#### [Description of the task]
Each line holding the word "below" must appear in the answer, copied from the entries.

⁂

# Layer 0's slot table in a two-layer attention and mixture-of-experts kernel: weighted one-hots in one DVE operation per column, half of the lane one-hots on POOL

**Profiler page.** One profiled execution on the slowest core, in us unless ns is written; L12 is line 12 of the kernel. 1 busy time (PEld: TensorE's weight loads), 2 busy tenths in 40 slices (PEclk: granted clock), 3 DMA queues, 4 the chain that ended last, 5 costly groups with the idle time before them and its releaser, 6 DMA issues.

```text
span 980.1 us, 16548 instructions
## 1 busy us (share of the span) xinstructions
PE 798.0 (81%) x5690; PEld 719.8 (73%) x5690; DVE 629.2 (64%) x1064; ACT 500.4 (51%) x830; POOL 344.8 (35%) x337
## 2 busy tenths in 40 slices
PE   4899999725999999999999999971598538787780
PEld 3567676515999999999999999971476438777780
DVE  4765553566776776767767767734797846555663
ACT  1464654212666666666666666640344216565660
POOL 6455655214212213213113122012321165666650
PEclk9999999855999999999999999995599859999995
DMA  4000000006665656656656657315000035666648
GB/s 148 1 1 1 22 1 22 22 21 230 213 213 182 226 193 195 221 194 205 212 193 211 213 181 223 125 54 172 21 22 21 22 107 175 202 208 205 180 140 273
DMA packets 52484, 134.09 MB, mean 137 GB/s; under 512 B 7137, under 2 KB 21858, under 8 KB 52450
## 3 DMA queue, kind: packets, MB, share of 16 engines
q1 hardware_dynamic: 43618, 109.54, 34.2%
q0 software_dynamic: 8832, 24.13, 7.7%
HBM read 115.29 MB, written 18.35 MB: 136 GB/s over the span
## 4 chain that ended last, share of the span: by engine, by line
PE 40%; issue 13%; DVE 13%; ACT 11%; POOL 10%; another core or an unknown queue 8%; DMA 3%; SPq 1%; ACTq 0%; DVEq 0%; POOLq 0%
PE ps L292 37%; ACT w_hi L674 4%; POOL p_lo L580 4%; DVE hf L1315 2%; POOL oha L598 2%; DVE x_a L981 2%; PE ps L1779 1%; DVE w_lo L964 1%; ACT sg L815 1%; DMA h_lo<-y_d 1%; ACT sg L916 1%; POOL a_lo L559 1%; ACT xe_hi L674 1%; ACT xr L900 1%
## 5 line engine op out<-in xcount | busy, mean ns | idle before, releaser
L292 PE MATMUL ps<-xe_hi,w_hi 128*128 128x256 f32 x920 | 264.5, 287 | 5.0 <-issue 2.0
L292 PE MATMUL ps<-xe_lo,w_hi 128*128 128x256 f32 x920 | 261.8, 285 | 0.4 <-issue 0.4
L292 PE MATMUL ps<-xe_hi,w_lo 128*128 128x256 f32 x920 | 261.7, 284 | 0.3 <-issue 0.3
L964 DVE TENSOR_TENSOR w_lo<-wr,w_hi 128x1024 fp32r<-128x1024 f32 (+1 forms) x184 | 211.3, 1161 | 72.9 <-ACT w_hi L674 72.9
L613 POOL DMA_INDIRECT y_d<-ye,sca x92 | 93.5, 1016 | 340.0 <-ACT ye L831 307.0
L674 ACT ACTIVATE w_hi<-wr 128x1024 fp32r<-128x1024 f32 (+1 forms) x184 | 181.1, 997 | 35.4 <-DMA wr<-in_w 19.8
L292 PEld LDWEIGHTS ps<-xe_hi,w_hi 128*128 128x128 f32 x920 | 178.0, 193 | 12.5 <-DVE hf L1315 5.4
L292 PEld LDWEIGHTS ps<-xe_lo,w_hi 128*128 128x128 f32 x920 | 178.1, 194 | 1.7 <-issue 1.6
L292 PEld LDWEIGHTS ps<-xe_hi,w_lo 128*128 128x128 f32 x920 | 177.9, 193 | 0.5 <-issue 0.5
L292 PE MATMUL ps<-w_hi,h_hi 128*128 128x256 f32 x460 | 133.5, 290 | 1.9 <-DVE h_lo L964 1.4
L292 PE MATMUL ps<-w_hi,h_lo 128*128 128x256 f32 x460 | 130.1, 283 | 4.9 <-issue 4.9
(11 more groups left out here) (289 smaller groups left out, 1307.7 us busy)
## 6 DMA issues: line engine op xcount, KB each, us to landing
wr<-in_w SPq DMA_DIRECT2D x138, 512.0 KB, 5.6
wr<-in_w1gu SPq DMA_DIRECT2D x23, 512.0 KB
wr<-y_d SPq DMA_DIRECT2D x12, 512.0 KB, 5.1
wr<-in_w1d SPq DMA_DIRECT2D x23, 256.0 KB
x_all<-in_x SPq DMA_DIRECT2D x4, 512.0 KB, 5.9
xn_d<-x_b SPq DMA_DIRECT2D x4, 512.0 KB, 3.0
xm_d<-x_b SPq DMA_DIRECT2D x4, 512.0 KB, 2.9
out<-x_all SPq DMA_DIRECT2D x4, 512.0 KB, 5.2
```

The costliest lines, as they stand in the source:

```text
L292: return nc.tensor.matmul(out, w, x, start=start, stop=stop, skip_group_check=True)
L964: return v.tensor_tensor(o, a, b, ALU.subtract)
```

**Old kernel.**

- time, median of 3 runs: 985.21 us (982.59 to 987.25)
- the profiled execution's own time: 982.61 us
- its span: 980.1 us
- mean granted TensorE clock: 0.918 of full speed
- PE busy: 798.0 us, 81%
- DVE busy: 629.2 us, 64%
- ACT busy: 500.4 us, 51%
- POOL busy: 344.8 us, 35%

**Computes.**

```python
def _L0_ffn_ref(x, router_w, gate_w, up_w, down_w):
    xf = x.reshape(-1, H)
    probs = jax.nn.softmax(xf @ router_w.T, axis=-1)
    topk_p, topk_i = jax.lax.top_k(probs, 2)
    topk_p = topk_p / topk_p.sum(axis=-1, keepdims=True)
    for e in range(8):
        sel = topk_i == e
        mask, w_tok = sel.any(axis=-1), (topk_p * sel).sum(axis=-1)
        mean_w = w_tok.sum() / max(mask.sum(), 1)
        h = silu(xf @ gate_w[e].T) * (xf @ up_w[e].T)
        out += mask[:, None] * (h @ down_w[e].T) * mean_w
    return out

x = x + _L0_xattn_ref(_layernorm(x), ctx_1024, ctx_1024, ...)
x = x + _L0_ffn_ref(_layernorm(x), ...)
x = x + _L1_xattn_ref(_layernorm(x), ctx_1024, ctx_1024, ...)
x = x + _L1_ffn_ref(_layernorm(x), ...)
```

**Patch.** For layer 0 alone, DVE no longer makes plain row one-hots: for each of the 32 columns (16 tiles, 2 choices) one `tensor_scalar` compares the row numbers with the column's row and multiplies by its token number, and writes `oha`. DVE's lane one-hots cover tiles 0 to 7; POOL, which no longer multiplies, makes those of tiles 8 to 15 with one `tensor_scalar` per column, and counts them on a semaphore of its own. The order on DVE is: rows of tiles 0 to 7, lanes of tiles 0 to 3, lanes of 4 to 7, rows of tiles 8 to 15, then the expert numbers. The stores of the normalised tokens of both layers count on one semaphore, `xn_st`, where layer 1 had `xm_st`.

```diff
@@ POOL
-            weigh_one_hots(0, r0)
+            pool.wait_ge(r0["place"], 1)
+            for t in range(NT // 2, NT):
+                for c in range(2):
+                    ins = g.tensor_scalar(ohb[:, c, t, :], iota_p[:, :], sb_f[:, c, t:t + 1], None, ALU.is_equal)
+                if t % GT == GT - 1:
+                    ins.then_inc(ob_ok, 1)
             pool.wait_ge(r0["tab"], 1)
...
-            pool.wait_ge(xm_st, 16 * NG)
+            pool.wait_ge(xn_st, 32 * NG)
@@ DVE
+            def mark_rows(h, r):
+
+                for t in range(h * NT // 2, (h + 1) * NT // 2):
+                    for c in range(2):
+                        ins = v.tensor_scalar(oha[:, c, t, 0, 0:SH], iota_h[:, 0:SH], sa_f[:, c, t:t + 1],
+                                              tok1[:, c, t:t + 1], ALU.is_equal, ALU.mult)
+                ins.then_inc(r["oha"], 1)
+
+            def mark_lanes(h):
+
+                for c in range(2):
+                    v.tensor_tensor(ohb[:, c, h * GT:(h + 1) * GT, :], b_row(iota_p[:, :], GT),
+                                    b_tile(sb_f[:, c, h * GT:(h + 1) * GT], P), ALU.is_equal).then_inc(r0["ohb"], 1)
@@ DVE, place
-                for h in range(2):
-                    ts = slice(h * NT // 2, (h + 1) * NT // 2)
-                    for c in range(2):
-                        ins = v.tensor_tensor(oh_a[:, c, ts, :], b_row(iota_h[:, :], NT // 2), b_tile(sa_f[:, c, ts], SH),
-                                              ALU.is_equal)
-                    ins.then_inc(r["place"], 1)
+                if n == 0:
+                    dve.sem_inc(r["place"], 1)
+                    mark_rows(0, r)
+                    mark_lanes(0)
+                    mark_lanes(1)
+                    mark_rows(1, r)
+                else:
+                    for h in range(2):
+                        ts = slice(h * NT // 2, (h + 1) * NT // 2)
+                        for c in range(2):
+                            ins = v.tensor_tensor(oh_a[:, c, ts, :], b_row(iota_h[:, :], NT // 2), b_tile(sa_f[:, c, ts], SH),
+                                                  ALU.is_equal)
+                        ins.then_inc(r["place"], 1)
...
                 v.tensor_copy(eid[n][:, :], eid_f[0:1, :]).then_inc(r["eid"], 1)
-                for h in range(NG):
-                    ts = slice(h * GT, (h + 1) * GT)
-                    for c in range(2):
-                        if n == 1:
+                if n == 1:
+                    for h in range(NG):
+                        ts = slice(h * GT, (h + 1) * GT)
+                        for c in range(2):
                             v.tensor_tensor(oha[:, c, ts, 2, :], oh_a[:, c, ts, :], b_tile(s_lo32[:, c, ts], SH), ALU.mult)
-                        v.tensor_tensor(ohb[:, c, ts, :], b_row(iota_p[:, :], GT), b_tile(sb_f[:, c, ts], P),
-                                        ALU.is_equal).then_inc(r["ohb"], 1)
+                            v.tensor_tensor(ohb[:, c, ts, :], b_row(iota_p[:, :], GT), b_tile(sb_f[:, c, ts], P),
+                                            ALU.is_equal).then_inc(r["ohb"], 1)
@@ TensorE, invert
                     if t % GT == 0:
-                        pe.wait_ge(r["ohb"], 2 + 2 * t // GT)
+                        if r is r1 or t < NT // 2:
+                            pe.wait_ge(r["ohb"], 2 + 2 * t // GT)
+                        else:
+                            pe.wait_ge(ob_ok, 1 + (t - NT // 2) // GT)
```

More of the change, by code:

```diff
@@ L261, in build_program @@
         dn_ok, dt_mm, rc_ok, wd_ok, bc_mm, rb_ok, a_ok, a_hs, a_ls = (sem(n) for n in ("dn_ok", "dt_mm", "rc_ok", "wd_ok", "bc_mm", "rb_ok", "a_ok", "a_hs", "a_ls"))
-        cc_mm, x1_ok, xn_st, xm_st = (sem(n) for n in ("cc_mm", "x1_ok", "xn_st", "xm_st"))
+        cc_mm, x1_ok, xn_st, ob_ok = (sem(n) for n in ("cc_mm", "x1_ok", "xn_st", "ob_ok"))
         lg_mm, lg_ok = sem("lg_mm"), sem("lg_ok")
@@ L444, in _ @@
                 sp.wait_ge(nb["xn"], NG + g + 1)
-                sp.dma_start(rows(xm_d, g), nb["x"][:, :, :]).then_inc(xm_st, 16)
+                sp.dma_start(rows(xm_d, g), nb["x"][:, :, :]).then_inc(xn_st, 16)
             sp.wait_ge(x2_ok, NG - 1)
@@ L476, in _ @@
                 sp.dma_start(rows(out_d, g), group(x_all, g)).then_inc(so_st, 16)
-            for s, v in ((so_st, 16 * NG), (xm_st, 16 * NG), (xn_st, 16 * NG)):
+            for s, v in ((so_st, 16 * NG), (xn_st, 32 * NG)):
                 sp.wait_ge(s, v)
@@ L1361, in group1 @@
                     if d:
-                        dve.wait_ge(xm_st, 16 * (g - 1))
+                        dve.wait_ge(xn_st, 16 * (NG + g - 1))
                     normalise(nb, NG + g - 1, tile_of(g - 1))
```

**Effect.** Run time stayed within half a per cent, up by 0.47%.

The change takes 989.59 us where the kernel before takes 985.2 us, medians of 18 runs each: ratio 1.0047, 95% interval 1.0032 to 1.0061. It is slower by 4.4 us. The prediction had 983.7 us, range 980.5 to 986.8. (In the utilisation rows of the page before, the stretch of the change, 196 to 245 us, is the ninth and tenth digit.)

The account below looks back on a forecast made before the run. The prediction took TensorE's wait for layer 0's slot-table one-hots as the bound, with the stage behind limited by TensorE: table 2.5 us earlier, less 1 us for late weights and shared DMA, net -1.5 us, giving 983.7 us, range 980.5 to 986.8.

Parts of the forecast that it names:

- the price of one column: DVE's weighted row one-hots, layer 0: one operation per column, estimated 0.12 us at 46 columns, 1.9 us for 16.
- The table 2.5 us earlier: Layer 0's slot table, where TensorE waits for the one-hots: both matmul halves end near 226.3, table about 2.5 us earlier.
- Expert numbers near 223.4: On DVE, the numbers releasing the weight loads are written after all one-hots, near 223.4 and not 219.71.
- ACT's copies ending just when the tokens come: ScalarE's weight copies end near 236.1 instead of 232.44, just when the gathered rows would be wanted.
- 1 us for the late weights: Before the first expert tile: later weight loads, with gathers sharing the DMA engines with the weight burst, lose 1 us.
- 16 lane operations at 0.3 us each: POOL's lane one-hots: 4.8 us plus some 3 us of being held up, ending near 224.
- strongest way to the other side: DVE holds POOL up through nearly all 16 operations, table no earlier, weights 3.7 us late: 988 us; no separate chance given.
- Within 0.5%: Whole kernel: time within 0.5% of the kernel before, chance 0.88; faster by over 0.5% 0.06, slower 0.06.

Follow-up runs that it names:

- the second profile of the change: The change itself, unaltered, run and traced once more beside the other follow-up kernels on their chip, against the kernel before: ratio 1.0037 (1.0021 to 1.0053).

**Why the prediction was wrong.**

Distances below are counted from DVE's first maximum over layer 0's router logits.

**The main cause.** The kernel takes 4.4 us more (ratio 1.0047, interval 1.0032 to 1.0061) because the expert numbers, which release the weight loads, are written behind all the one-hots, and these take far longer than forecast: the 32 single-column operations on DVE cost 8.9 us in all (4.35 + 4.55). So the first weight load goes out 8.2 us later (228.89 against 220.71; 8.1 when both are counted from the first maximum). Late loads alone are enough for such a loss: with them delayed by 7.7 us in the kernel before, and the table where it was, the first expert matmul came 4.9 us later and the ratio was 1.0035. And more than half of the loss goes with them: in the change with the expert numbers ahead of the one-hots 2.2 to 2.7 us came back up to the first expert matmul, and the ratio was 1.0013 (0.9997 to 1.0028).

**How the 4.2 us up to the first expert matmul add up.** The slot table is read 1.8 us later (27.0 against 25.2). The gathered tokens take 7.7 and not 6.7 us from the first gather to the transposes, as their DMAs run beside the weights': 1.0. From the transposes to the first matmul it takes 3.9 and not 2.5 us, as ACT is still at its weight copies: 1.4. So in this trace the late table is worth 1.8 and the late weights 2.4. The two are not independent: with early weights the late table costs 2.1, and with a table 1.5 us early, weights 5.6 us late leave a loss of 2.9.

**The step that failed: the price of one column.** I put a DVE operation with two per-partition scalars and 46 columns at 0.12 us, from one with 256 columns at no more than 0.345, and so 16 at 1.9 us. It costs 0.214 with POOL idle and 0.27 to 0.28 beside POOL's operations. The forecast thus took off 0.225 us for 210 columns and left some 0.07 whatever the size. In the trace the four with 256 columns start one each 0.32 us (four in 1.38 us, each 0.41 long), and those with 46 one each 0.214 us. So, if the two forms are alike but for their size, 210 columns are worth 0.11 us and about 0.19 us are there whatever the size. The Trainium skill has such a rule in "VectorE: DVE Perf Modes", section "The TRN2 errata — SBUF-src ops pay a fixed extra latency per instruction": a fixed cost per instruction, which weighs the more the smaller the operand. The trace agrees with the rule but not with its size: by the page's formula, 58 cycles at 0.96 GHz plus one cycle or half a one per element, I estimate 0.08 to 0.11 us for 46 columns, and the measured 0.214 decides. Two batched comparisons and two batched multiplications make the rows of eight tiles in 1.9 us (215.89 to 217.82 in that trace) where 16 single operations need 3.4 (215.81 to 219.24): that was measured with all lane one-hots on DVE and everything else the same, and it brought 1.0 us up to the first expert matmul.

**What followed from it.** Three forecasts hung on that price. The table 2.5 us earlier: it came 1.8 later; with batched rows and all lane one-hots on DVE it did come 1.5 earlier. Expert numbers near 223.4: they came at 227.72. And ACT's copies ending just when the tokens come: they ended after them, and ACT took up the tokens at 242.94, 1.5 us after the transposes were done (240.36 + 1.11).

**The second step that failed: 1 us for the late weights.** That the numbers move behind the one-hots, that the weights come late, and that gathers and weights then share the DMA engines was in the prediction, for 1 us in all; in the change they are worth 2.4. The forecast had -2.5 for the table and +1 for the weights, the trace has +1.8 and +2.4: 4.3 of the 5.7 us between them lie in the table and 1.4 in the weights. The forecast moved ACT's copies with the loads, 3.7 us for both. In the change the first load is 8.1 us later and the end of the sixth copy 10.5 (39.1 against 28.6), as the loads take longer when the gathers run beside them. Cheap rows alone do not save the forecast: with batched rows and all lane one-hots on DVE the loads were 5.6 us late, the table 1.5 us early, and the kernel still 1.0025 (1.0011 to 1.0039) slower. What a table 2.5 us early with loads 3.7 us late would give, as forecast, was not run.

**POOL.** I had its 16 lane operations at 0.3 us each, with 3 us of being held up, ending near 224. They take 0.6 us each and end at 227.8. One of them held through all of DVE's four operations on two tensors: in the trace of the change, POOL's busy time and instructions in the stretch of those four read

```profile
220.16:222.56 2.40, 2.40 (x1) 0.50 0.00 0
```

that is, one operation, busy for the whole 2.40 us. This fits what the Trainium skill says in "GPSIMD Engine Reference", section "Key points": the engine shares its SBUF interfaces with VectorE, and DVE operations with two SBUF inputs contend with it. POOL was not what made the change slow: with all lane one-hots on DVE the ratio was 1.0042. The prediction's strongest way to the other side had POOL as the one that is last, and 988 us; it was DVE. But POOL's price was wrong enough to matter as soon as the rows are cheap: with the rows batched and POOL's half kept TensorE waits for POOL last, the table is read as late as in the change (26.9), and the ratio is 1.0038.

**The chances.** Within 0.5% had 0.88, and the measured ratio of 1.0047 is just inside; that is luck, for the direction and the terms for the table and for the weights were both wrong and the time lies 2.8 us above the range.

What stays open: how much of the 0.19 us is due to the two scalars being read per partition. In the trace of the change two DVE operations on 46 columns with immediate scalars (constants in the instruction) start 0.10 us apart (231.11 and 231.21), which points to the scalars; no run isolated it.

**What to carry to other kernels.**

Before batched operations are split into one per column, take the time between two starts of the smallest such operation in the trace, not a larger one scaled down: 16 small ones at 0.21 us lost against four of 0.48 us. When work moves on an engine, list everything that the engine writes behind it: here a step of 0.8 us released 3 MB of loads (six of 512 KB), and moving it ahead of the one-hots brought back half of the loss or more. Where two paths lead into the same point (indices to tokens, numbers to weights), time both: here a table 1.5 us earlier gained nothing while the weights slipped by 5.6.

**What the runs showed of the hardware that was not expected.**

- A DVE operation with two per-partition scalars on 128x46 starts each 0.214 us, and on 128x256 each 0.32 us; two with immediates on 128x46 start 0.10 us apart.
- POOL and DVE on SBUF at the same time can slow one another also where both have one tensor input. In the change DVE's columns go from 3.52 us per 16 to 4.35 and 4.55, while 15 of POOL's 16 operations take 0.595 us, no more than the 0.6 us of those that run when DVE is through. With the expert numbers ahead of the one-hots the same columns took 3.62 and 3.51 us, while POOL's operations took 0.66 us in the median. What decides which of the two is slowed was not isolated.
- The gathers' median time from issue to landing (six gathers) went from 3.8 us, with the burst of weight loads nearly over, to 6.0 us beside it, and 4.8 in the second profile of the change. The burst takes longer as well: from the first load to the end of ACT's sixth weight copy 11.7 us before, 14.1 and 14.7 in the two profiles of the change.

⁂

#### [Solved problem]
The account below looks back on a forecast made before the run. The prediction took TensorE's wait for layer 0's slot-table one-hots as the bound, with the stage behind limited by TensorE: table 2.5 us earlier, less 1 us for late weights and shared DMA, net -1.5 us, giving 983.7 us, range 980.5 to 986.8.
Distances below are counted from DVE's first maximum over layer 0's router logits.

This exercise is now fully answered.